_What to work on_:
State how many lines in the listing include the word "between", and give no other text.

Segment Start: Study material

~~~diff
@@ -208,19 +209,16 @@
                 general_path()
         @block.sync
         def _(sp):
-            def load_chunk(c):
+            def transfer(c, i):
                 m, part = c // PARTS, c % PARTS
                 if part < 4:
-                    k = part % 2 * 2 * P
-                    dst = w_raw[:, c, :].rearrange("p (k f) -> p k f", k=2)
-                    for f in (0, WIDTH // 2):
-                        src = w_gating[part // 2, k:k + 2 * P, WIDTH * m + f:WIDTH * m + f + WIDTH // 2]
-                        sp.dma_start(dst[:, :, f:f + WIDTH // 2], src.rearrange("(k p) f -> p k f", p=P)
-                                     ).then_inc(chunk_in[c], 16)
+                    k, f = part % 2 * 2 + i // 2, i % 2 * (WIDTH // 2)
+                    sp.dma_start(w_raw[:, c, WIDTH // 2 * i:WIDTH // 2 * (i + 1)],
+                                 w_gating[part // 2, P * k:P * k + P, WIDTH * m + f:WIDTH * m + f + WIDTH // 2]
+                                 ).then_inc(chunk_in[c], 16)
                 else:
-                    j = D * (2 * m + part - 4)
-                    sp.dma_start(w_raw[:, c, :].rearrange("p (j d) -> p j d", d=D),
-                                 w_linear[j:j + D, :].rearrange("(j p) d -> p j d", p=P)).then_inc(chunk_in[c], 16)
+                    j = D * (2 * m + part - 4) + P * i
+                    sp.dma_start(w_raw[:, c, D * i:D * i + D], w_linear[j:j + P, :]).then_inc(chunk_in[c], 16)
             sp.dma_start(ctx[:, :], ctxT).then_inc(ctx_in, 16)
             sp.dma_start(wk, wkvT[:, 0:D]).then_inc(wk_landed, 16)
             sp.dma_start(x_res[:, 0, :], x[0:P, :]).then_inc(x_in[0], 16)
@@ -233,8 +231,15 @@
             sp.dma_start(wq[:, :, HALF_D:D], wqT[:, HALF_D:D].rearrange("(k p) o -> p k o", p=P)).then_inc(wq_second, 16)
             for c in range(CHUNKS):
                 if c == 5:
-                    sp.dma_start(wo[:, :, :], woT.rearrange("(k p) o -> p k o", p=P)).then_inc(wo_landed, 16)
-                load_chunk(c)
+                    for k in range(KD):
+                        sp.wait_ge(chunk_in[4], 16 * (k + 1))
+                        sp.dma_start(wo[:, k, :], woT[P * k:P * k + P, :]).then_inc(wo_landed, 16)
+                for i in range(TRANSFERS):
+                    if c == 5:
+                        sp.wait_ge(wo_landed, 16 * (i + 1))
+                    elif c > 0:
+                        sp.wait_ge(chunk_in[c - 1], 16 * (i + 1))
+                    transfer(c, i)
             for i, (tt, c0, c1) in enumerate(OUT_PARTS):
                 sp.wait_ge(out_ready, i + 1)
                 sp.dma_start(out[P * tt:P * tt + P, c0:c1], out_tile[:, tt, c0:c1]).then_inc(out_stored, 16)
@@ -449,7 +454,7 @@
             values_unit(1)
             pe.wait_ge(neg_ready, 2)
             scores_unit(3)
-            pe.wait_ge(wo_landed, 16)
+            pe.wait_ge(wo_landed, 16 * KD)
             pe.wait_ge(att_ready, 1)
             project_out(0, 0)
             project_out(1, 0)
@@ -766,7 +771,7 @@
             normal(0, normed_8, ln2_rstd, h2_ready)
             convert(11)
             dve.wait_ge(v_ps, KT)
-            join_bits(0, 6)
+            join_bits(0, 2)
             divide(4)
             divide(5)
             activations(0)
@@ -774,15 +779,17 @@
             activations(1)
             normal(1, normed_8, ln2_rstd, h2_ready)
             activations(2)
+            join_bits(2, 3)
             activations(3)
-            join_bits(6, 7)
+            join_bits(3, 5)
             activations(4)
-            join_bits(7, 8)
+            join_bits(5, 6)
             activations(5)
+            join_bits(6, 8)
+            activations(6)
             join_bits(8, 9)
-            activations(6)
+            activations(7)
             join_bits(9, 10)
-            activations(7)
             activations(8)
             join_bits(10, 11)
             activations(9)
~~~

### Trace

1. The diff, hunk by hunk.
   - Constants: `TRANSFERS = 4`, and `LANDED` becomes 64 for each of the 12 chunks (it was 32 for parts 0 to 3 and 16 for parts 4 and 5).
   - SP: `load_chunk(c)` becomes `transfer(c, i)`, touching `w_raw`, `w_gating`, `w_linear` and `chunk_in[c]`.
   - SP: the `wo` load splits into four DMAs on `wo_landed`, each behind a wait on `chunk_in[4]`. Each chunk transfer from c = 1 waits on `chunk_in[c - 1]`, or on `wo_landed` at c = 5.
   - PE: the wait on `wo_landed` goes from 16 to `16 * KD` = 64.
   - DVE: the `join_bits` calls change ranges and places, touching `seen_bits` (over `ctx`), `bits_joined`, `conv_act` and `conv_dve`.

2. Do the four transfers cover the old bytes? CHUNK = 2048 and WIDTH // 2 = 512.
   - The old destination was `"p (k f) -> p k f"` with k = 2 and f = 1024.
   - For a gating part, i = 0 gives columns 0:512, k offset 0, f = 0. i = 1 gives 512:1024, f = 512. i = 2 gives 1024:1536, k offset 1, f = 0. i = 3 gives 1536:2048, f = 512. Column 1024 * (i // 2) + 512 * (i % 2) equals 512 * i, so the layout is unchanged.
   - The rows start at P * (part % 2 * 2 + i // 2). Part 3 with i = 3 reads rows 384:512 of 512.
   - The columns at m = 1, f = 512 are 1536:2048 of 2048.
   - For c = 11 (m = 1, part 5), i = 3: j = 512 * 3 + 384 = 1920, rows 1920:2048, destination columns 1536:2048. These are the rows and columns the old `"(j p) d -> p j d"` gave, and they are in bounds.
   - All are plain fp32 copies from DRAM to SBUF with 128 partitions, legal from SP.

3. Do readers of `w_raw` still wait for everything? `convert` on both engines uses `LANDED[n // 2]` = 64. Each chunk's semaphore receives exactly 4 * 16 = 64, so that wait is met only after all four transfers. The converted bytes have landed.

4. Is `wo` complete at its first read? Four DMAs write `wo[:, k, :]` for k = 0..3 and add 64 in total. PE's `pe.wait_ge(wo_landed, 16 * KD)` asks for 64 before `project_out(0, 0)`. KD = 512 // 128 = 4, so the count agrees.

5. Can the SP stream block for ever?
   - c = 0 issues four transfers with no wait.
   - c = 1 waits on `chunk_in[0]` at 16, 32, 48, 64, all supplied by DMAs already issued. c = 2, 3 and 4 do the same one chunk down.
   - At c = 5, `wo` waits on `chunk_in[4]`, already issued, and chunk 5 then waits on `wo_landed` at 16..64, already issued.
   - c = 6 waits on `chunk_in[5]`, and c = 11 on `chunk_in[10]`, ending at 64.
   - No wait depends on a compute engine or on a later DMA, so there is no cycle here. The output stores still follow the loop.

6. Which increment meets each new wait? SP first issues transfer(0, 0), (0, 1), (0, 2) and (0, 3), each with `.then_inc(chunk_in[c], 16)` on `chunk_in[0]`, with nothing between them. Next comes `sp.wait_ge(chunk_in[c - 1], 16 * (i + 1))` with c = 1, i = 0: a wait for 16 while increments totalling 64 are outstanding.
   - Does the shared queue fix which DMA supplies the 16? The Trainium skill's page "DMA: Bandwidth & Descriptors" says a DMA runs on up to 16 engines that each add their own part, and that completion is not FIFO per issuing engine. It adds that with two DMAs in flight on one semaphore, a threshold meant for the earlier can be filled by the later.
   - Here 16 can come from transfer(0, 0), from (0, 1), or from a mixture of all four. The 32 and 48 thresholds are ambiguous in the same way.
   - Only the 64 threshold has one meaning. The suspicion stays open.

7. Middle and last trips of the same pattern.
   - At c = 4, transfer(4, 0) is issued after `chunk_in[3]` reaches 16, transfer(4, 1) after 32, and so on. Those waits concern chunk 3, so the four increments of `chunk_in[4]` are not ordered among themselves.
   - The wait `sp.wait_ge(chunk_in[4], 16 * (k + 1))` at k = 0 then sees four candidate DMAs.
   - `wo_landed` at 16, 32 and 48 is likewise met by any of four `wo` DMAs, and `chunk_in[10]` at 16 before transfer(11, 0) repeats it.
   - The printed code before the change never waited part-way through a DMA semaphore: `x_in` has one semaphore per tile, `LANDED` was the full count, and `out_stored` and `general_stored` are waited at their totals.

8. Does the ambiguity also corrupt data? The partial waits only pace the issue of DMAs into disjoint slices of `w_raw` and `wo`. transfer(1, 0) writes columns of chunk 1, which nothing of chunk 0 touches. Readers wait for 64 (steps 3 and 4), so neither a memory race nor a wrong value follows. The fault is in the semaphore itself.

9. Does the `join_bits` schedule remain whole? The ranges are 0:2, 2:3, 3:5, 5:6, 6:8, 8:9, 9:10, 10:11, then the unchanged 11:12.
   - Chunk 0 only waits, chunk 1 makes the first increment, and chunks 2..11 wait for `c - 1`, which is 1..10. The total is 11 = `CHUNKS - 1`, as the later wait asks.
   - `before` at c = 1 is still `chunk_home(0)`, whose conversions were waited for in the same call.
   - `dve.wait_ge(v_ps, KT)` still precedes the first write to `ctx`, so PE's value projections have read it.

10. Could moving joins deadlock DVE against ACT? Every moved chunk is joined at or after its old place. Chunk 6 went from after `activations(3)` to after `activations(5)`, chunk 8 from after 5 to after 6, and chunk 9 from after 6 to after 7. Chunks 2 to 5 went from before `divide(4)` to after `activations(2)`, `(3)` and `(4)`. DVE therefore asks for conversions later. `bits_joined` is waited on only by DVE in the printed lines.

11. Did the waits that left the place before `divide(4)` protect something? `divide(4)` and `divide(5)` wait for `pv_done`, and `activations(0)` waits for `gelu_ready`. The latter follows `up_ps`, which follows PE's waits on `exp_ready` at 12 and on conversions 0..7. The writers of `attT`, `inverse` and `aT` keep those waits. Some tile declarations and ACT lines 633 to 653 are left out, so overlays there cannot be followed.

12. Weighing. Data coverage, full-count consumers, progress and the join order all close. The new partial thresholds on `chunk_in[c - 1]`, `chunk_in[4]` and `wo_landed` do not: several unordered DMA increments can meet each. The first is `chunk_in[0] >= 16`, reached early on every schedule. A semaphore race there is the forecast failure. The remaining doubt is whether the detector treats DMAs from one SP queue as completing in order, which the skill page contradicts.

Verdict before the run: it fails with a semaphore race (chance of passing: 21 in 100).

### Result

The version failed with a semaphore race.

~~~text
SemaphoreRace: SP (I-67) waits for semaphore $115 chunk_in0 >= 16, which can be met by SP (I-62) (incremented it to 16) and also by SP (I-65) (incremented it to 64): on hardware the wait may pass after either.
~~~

Segment End: Study material
Segment Start: Study material

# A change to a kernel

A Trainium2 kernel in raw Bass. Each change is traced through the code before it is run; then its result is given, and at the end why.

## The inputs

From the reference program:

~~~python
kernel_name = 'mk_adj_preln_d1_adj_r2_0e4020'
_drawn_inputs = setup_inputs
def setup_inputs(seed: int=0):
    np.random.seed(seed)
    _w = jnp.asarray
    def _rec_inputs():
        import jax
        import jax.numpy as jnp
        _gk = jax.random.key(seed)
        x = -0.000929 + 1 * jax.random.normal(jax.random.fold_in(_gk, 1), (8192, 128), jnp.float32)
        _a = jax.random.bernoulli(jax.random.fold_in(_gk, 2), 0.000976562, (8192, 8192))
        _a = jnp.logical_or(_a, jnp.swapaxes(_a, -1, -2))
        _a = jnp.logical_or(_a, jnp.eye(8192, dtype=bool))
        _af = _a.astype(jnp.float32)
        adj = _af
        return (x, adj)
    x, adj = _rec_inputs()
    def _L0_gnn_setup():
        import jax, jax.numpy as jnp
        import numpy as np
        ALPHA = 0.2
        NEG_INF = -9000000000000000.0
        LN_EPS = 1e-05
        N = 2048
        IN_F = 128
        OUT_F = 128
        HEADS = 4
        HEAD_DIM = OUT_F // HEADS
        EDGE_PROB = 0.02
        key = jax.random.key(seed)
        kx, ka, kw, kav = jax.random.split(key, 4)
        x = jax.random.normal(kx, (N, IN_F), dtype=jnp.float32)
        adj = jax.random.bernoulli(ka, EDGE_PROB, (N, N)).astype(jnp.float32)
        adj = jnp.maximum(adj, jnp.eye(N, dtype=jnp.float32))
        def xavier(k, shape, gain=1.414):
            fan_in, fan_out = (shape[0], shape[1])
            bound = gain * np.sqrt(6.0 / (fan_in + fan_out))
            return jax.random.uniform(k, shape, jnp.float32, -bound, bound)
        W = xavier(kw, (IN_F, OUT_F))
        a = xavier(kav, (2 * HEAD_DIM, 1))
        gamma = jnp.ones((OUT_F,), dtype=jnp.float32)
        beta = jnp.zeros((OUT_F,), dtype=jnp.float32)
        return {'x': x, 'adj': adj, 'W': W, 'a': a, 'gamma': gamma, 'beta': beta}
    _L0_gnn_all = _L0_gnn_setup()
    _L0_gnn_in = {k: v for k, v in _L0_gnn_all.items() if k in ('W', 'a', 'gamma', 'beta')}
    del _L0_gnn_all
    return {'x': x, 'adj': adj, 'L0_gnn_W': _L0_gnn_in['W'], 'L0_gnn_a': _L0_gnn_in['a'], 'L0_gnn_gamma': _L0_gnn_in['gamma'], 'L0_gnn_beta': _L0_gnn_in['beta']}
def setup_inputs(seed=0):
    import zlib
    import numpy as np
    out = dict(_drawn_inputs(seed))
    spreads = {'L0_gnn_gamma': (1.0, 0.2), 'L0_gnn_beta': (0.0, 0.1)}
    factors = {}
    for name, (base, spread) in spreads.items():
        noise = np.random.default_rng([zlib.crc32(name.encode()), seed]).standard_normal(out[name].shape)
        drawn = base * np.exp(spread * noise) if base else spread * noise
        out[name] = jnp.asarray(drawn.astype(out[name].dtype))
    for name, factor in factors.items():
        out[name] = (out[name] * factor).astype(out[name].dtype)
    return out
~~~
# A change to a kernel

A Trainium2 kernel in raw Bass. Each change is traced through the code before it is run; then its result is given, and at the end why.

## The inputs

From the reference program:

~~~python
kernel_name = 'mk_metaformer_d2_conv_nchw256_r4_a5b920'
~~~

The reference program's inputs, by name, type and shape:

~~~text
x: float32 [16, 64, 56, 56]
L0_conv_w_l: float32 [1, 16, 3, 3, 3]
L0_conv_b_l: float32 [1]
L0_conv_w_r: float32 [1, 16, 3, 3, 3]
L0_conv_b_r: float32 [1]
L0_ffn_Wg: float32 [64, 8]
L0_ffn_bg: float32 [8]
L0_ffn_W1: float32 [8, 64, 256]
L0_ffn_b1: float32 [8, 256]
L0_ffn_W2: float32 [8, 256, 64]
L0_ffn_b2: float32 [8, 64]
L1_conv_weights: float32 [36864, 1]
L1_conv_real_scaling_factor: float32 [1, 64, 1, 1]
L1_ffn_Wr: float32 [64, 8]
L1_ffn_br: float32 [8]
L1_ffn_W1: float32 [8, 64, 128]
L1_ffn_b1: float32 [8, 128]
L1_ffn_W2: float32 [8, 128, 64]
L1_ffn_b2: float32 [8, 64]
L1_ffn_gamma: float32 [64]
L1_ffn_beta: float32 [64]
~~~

Segment End: Study material
Segment Start: Study material

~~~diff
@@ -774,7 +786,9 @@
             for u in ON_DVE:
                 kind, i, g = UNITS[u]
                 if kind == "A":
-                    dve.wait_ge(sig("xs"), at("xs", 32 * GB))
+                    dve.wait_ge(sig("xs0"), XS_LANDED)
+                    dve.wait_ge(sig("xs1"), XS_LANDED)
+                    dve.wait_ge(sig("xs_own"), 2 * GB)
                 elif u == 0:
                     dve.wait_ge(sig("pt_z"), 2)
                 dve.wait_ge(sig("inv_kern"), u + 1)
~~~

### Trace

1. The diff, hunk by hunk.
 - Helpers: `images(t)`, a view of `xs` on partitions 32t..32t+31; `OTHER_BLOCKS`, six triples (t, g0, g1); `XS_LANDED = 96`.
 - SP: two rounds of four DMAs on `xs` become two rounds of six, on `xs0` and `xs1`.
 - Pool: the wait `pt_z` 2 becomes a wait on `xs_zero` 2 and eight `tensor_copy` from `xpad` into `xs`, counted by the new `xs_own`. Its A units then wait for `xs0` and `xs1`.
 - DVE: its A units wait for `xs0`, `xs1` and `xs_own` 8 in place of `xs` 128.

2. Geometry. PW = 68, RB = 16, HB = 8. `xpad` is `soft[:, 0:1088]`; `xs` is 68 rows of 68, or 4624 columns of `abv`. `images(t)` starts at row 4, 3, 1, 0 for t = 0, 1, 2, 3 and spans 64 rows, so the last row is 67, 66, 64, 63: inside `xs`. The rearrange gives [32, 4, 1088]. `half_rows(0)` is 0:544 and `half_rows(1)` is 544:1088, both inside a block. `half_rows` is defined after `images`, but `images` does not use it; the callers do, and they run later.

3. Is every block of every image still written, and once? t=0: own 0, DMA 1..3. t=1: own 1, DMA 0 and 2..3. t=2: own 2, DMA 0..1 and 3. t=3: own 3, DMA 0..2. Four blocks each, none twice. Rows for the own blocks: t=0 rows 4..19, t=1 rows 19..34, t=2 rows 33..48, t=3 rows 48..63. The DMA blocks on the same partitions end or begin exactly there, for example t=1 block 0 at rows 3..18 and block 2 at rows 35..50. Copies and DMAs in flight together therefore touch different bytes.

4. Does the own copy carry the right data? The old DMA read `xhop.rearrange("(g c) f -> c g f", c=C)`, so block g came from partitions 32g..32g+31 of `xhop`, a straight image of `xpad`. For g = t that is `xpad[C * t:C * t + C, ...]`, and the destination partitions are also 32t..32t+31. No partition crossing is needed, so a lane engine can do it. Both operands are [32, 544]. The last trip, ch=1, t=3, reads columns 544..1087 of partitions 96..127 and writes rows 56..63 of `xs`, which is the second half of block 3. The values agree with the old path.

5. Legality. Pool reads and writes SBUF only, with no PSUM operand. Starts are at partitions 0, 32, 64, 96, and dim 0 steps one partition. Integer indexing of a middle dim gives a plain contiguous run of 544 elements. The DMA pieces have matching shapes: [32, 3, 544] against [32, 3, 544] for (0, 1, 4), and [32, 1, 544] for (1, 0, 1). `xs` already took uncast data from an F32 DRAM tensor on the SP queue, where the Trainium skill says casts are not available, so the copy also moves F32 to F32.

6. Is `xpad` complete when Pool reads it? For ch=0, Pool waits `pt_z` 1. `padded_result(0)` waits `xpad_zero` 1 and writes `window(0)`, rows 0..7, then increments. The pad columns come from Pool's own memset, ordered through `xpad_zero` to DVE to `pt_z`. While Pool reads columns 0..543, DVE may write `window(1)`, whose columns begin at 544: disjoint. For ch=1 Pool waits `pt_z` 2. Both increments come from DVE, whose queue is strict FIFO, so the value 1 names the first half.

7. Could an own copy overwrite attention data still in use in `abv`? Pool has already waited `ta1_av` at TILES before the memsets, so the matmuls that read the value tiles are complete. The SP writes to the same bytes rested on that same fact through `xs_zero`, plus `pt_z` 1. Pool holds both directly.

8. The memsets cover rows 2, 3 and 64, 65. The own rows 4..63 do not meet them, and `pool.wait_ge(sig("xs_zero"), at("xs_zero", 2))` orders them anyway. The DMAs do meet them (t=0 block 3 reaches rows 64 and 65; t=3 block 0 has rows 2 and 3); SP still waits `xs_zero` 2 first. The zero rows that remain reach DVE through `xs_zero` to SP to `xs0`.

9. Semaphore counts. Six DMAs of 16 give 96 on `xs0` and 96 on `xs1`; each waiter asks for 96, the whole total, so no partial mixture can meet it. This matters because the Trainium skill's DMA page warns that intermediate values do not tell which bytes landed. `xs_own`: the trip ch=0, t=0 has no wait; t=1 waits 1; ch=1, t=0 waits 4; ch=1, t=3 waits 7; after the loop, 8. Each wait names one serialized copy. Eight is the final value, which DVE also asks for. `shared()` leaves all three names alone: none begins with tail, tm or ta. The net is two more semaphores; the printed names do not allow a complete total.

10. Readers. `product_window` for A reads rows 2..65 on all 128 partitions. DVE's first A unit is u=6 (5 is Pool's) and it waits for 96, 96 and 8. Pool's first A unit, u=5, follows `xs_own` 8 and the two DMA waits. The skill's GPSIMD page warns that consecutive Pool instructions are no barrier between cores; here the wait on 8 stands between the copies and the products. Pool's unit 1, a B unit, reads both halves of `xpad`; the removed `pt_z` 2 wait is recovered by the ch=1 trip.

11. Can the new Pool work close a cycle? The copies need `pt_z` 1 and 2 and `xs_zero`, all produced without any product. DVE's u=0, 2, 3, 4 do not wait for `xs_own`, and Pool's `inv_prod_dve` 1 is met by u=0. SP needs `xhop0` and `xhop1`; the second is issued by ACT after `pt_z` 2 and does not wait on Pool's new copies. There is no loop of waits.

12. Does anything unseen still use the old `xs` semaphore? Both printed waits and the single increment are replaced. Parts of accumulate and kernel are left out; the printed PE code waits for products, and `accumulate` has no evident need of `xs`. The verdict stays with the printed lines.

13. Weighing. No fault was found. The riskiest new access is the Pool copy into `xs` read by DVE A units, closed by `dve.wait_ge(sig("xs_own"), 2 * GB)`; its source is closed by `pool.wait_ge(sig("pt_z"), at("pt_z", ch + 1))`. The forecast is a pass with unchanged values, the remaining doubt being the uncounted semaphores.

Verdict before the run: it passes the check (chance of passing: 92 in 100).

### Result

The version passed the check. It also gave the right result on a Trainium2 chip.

Segment End: Study material

_Response for this exercise_:
2